Divide a Monologue: Breaking a Monologue into Beats

The problem with a monologue, especially at this stage in an actor’s development, is that it is usually treated as an emotional speech. The actor carries the whole piece with one emotional pitch, one pace, and one tone. This is fine for a few lines of dialogue, but then the words merge together into a single emotion with a repetitive, repetitive voice, the body locks, and the ending feels far away.

A beat is a beat change, which is a shift or change of tactic, whether that’s a reaction to another character, a recall of information, an additional revelation, or a defensive retreat. These beat changes are not always obvious on the page. Sometimes a joke becomes a threat. Sometimes the calm, explanatory becomes a plea. A confident, authoritative statement may have a sudden doubt. You need to feel for the pressure changes.

Take the monologue (either printed or in your rehearsal notebook), and read it all the way through once without acting it.
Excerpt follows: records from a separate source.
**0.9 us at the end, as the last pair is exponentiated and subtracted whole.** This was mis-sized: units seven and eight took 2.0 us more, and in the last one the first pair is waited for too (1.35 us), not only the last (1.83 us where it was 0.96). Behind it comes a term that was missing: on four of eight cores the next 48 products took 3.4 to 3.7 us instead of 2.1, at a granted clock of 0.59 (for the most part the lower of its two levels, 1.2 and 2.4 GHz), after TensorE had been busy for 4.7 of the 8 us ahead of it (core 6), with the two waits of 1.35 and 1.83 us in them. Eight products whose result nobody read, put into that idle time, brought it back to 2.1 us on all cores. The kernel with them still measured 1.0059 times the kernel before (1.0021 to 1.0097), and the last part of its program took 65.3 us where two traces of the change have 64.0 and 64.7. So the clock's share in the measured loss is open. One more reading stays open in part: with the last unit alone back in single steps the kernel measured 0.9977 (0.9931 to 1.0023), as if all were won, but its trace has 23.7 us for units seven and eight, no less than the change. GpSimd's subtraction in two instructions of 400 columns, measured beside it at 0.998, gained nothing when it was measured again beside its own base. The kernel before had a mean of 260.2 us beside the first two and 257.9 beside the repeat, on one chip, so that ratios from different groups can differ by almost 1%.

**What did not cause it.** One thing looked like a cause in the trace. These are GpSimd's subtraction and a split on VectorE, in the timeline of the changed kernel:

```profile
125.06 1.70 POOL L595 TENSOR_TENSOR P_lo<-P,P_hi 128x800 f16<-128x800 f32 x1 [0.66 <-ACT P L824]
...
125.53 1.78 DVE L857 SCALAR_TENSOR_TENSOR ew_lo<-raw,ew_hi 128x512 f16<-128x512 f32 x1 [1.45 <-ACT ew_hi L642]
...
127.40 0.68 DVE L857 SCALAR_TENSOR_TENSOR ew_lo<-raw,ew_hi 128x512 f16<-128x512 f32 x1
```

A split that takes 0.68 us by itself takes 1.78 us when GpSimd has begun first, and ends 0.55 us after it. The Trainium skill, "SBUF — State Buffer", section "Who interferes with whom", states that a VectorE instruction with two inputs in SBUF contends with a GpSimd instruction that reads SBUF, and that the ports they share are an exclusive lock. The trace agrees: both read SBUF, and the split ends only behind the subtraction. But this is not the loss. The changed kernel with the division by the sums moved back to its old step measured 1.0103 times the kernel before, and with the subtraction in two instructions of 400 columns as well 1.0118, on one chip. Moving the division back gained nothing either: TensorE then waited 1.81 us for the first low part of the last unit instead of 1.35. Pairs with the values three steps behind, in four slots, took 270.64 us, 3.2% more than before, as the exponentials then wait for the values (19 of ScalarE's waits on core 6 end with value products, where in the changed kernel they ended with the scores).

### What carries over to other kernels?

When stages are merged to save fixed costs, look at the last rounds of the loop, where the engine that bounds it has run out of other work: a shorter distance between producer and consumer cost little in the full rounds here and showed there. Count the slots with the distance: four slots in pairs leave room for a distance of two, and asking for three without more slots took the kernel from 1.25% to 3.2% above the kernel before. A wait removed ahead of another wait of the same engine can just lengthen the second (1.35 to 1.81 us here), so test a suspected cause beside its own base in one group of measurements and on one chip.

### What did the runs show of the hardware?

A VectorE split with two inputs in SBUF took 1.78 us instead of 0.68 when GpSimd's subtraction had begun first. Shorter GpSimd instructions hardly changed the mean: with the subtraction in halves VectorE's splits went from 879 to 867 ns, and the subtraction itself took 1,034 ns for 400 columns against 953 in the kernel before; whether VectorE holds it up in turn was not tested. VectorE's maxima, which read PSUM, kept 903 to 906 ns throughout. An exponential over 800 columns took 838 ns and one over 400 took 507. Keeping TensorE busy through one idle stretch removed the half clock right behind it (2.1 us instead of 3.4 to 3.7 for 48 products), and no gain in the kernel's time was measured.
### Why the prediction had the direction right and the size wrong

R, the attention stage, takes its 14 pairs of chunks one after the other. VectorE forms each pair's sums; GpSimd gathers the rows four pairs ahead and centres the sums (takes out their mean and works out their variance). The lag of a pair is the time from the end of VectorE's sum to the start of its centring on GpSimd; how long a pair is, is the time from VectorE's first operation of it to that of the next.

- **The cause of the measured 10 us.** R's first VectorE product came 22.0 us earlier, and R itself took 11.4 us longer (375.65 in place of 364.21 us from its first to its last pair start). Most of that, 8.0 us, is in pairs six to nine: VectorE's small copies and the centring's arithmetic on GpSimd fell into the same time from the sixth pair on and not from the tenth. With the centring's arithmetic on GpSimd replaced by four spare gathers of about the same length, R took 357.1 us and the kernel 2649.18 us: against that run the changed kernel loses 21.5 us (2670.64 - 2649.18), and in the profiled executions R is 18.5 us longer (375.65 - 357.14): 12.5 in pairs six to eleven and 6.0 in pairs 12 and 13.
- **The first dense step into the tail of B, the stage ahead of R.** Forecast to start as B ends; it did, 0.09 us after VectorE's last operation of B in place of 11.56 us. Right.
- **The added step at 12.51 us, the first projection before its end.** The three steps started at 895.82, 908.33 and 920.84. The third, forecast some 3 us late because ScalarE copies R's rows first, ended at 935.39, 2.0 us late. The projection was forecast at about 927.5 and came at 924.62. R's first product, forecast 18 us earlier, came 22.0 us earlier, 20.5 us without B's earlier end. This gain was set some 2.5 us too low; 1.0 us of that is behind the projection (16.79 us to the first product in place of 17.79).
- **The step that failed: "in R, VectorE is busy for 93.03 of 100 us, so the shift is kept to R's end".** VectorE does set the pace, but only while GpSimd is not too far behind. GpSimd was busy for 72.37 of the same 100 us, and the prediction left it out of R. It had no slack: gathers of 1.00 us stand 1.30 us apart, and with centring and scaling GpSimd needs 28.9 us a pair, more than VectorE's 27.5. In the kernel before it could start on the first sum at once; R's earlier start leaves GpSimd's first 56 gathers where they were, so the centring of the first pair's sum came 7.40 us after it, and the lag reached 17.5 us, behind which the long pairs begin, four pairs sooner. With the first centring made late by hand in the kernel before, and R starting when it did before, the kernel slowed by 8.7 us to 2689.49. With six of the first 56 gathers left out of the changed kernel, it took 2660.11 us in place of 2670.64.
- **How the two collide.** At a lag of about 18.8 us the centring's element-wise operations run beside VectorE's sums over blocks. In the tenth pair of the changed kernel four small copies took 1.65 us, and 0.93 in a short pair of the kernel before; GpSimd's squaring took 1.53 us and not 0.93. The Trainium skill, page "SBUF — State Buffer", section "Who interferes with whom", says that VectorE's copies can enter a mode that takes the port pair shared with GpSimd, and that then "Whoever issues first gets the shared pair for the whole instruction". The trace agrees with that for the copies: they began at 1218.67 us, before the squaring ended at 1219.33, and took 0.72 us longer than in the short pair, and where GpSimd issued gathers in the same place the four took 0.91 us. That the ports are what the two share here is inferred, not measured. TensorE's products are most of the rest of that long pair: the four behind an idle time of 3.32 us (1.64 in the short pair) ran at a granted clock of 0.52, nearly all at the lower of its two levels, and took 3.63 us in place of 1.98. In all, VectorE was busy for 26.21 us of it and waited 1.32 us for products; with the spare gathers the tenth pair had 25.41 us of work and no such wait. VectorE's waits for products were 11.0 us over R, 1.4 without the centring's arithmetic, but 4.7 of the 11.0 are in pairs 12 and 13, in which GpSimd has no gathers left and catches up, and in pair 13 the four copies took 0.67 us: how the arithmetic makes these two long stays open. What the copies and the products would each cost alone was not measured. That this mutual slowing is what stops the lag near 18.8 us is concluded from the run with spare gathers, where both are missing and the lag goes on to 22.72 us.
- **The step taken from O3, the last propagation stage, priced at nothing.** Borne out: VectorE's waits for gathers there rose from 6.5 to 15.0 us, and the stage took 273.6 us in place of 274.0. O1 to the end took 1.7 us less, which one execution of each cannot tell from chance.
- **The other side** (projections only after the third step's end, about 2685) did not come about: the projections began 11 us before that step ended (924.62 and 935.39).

Grab your pencil and go back and forth through it, marking any changes of thought. This is not yet a formal exercise, so don’t worry about whether these beat shifts feel natural or if the shifts are in the right spot. Ask yourself, “What is the character thinking now, differently, than before?” When the thought changes, when the thought shifts from explaining to confronting, or from hiding to pleading, you’ve found a beat change.
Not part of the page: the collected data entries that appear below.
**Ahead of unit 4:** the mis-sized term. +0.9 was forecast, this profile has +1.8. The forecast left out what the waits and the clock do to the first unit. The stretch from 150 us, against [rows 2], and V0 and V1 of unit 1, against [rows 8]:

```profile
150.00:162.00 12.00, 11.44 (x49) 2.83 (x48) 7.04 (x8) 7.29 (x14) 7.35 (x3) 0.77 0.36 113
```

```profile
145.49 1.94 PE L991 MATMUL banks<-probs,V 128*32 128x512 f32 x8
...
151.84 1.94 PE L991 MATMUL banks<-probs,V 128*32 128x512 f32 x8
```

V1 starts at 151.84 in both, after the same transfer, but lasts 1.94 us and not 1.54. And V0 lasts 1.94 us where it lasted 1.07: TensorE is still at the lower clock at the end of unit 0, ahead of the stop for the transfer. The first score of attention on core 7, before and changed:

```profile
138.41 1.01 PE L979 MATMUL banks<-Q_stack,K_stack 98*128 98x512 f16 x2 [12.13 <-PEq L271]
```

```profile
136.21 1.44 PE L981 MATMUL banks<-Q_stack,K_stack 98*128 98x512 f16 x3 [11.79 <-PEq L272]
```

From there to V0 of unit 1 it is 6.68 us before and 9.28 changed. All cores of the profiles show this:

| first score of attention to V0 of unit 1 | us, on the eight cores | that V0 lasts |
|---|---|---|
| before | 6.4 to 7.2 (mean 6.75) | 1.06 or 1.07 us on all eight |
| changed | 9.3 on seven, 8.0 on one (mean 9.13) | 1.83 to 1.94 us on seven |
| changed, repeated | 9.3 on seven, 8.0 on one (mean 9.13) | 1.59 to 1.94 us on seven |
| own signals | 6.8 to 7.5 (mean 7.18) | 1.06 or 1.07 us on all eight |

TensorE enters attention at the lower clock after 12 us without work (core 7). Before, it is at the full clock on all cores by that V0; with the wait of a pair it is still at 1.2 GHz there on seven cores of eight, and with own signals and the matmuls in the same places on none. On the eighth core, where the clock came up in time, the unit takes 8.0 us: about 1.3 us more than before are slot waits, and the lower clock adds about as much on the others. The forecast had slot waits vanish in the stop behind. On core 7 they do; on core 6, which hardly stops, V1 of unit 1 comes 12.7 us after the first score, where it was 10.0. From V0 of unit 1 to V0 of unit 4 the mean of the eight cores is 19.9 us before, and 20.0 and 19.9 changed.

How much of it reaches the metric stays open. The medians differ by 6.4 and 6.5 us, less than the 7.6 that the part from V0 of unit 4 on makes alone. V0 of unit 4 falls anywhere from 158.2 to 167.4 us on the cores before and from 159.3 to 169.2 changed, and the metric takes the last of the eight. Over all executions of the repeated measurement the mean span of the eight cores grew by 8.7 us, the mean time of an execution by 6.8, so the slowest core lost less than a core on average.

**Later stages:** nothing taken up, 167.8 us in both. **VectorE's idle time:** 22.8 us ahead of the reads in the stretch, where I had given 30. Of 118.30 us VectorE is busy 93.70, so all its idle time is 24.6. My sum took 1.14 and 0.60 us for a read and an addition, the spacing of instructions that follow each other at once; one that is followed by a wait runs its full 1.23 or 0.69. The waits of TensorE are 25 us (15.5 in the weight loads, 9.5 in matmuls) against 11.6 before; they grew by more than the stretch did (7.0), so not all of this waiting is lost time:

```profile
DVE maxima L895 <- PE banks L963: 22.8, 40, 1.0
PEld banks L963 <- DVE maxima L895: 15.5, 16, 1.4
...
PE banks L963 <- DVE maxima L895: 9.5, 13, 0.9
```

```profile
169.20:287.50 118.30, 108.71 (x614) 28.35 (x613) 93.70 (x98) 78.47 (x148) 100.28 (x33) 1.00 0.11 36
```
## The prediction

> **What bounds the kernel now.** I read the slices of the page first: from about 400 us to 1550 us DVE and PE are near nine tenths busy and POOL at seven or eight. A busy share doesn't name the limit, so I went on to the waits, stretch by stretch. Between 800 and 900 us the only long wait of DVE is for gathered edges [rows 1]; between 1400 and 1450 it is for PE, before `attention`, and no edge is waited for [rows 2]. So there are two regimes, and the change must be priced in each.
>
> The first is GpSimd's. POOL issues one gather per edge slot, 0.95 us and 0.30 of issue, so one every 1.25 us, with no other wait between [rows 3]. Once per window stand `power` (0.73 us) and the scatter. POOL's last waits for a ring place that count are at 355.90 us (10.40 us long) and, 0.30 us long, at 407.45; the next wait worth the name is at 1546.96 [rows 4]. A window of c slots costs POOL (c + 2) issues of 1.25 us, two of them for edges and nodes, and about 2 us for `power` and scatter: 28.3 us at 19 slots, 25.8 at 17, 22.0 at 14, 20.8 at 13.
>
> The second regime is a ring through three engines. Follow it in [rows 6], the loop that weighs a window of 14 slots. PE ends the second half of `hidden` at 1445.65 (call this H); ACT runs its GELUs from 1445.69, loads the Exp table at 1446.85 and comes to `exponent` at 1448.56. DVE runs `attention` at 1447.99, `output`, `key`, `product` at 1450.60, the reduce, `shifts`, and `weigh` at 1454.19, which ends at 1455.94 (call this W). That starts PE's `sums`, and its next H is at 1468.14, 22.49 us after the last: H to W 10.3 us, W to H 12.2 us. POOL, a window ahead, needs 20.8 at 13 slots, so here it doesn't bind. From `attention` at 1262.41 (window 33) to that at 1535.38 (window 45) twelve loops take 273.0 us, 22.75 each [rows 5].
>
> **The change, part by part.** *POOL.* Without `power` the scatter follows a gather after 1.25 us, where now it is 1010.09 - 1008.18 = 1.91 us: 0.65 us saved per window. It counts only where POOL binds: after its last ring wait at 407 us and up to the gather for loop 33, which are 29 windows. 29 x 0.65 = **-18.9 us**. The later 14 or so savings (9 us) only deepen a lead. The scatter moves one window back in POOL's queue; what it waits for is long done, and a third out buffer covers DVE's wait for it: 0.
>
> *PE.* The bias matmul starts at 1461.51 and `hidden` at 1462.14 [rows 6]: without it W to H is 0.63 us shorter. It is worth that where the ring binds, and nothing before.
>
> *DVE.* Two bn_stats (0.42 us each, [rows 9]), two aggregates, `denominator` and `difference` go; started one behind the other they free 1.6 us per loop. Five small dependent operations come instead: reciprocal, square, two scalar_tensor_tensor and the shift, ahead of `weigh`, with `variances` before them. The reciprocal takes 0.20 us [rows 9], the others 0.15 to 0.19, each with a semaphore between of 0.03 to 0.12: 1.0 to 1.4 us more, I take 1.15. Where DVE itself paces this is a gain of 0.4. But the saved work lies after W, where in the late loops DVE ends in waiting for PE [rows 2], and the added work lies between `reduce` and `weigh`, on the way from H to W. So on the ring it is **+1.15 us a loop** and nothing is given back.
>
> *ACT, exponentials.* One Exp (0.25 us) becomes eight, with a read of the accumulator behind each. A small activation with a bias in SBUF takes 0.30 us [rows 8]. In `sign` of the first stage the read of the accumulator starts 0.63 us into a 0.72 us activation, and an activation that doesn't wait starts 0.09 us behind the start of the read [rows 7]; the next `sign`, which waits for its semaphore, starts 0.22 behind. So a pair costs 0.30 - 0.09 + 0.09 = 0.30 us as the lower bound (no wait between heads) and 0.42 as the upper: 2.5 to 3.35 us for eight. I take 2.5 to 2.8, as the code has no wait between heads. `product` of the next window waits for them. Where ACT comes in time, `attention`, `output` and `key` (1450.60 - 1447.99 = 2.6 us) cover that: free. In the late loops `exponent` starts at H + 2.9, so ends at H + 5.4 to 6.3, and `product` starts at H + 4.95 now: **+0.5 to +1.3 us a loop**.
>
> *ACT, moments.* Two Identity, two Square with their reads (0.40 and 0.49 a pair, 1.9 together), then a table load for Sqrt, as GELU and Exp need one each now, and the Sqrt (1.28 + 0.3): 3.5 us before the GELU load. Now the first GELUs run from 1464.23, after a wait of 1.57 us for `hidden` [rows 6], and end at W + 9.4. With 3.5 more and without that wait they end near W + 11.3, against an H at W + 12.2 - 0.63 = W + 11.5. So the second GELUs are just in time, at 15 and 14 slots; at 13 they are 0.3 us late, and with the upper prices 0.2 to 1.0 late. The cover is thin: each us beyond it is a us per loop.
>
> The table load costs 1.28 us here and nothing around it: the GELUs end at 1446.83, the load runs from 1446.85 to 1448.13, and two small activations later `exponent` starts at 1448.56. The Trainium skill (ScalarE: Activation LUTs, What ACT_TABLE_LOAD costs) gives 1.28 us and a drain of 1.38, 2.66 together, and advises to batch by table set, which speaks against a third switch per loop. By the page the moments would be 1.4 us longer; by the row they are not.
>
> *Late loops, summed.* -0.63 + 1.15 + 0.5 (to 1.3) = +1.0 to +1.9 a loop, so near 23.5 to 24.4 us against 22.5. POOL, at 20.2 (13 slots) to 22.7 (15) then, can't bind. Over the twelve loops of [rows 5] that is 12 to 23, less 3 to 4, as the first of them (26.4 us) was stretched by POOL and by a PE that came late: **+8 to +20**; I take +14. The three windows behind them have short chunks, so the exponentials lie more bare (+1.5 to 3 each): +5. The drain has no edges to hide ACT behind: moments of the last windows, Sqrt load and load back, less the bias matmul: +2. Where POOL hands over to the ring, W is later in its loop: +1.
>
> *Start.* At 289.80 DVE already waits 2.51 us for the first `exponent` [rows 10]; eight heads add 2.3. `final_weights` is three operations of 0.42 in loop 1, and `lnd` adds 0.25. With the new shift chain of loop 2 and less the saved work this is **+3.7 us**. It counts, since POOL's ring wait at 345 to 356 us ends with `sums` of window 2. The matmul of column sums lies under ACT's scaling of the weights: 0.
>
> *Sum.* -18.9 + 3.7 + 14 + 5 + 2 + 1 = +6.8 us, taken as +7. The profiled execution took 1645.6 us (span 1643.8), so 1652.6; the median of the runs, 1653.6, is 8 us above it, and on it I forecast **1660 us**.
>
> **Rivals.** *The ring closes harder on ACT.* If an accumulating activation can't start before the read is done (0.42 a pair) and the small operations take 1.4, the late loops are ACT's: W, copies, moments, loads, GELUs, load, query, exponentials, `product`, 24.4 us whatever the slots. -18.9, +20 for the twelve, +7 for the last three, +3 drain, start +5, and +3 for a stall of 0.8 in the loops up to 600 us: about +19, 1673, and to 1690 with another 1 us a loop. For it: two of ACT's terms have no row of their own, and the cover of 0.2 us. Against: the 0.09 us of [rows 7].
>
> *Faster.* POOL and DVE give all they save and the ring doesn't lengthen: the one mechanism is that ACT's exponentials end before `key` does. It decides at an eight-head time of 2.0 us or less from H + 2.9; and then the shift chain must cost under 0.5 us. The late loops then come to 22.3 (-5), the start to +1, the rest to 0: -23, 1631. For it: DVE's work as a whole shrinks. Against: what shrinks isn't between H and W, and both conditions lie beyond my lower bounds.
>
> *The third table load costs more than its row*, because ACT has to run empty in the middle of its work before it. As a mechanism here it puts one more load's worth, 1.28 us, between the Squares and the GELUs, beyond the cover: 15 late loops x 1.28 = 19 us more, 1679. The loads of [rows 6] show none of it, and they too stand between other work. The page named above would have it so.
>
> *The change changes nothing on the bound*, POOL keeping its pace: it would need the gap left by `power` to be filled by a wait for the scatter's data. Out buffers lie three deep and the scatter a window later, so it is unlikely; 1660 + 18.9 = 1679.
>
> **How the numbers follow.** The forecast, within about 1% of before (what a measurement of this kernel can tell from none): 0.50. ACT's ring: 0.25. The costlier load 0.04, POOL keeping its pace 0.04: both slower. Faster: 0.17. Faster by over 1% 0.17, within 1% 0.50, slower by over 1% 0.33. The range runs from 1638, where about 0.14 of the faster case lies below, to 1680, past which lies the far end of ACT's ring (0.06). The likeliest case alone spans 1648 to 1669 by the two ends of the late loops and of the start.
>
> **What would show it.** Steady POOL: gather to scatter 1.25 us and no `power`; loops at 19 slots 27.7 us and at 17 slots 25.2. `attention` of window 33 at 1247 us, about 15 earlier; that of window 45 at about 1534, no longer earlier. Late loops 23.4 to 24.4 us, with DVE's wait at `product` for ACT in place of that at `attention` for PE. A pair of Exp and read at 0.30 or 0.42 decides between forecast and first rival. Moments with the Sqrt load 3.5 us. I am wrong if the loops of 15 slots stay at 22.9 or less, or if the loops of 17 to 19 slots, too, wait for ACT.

Once you’ve identified a beat change, label each with a playable action, which avoids simple emotion descriptions such as “angry,” “sad,” or “confused.” Those descriptions are certainly true, but they don’t really help the actor in his or her rehearsal process. Label each of the beats with a playable action such as persuade, test, confess, challenge, appease, escape, taunt, deny, or command. With each action assigned to the beats, the monologue begins to be driven by active, instead of emotional goals and the character begins trying to do something other than simply express himself, which can keep the audience engaged in the monologue.

This is where a second problem can arise, specifically pacing. Actors are still working through new text and often race through beat changes as they work through the next line. Instead of rushing through, work through each beat independently at first. Work on the first beat three times, in each instance speaking it toward one place in the room, finding one place to breathe, allowing one final thought in each instance. Do the same with the second beat. This keeps the whole exercise from speeding up and prevents endings from disappearing.

For now, make simple physical choices. In one beat, a lack of motion can mean the character is holding something in. A small step toward an imaginary listener can show the character is now more direct. A turned-away body can be used to avoid another character, but be sure you choose to do so because you’ve been asked to. If you don’t, it becomes busy but doesn’t get much clearer. Remember to choose physical choices based on the beat changes, not the other way around.

Now when you work through the monologue as a whole, listen for the beats; is there a reason for the beat change? You don’t want choppy beats but a flat piece, so this is a good point to check in and see if things are working out. A good sign is you feel confident that you can stop mid-monologue, at the end of any beat, and be able to explain the change in tactic that was occurring at that point. If you can give the action, breathe into the beats before each beat change, and keep each beat as a choice, rather than an emotion, the monologue is a lot easier to rehearse and master.